Huge potential for environmental protection is becoming even more important due to recent global attention to sustainability and climate change measures. Thus, from deforestation to plastic production, from mining raw materials to the emission of greenhouse gases, business is behind an overwhelming part of environmental degradation and climate change.
Hence, the CSDDD could help to tame the beast of unethical business practice and put consumers’ minds at ease when buying products and using services.
The new directive would make it compulsory for companies to evaluate and address their actual and potential human rights and environmental impacts which, outrageously, is not the case at the moment.
The EEB confirms that “while it was a long-awaited and milestone moment, the Commission’s initial proposal for the law was not very broad in scope and presented several loopholes”; it adds that the draft is only covering about one percent of businesses (excluding SMEs from any direct liability).

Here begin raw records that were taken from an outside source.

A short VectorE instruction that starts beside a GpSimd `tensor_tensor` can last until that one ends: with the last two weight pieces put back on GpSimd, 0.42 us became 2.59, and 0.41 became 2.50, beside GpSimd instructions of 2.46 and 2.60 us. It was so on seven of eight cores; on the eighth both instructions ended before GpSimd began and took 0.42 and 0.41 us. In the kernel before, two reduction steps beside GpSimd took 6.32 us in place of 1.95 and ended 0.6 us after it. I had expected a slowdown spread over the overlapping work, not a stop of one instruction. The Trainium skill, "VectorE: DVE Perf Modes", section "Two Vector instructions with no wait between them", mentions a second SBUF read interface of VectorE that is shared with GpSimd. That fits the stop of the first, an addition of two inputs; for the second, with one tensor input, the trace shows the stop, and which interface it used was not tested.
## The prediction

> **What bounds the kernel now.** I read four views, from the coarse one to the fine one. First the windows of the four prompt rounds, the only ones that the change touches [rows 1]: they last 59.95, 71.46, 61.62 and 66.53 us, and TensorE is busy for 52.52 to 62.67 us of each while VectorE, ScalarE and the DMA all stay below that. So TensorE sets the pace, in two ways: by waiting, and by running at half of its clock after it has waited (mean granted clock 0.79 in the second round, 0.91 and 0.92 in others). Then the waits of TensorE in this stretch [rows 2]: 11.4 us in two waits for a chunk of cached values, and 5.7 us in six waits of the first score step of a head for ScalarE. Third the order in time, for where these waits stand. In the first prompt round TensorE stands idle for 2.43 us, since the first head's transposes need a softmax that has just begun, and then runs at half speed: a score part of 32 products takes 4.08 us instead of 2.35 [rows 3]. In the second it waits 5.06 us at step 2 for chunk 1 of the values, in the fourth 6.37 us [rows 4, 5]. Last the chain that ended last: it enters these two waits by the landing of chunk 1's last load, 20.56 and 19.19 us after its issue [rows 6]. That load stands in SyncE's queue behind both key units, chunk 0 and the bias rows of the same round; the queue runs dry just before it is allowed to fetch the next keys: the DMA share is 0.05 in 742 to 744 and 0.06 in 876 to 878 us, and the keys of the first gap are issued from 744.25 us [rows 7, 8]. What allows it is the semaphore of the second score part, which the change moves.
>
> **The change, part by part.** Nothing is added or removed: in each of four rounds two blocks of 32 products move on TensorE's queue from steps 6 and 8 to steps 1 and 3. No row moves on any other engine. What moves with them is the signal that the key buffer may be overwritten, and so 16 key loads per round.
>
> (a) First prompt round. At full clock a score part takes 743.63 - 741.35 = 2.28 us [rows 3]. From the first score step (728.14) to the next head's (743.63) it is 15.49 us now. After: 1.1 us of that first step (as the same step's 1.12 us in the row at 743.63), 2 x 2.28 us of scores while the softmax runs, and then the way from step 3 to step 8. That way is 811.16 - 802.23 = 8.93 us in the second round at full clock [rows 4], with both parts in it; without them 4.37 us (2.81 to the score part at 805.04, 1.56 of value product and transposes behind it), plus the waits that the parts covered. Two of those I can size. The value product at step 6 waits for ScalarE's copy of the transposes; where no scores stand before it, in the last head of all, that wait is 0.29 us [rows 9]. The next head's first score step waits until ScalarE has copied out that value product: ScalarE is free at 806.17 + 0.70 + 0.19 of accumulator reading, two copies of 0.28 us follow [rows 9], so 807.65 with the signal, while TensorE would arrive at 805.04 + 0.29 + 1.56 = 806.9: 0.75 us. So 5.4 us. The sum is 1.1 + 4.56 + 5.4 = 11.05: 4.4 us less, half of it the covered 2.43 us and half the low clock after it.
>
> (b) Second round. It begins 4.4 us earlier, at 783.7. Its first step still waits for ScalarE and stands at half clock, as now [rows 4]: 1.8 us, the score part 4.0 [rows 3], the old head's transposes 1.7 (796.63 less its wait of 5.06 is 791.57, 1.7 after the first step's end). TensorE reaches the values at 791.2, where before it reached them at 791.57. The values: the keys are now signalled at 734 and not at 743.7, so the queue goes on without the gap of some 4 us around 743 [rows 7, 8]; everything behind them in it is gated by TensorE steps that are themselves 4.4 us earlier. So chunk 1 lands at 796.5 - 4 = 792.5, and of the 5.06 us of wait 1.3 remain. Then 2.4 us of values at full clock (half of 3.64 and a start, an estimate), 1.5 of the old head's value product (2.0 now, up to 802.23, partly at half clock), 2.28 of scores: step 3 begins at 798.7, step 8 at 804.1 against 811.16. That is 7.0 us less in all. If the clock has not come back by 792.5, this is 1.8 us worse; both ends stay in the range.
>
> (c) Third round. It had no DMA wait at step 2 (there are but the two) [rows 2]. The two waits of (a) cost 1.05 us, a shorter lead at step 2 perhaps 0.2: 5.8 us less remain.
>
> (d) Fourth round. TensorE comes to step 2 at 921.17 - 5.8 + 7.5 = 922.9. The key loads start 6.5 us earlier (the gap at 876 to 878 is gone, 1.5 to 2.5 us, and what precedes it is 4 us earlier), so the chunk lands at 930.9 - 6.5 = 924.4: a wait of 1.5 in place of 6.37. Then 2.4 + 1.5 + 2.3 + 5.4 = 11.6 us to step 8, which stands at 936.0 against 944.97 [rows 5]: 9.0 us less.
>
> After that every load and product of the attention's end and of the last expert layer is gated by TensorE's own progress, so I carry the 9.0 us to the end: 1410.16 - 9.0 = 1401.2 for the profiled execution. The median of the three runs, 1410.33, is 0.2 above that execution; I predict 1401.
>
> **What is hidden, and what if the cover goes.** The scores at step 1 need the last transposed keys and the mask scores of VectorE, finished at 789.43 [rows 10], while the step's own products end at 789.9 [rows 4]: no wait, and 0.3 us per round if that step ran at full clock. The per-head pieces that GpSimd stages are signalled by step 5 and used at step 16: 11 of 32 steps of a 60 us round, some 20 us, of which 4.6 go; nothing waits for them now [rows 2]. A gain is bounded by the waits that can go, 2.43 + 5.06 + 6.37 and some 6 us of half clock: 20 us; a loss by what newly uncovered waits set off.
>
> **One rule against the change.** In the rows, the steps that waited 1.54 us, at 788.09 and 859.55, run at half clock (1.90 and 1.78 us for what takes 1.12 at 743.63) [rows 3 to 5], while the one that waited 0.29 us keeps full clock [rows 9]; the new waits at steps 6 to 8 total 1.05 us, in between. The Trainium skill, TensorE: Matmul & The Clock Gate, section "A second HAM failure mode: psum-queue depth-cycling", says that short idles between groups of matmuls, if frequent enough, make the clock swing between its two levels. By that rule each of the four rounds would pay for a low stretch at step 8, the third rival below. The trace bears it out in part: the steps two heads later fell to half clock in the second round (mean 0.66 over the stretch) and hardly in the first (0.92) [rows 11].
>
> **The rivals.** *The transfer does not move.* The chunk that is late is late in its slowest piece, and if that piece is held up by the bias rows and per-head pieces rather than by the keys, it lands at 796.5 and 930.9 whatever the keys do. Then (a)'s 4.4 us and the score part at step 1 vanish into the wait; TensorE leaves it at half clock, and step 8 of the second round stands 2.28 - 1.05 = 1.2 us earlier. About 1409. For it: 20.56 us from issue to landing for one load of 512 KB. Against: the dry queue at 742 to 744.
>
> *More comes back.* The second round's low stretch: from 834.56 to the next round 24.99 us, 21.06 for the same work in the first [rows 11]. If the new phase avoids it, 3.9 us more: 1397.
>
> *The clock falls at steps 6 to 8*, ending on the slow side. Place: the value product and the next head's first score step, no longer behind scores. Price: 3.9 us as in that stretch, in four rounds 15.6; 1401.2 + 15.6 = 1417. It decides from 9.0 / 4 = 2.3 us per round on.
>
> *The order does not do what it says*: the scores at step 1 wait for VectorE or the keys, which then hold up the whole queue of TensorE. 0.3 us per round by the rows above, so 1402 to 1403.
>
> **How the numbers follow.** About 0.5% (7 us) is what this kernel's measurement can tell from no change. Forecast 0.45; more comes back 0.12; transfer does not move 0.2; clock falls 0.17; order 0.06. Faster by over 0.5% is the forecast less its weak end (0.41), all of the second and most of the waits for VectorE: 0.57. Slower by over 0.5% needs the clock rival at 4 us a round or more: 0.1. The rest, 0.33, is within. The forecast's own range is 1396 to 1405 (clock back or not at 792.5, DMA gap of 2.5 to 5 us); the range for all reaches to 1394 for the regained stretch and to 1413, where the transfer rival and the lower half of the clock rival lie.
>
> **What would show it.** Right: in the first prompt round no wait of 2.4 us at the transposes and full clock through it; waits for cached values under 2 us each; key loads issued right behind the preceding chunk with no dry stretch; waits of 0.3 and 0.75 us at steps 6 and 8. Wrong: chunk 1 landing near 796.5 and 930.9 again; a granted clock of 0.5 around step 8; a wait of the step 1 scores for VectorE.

However, the latter are actively involved in some high-risk business activity sectors, such as the textiles, mining industries, etc.

Factors limiting the “due diligence”
However, corporate authorities in several EU states are trying to narrow the scope of the directive: instead of covering company’s entire value chain, it would only cover the supply chain, or what is now being termed, the “chain of activities”. Limiting due diligence to these upstream activities (where materials for products are sourced and manufactured) would leave out downstream activities (the use and disposal of products) that are tied to many of the most severe impacts and would mean that companies’ ability to address their true actual and potential impacts is jeopardized.
Such a “reaction” would hugely limit the directive’s capacity to safeguard sustainability and environmental protection, as it would let companies and financial institutions off the hook for the damage their products and investments cause, even when they are put to very harmful and/or illegal use, such as digital surveillance tools being used for illegal surveillance and investments being used in the destruction of the environment.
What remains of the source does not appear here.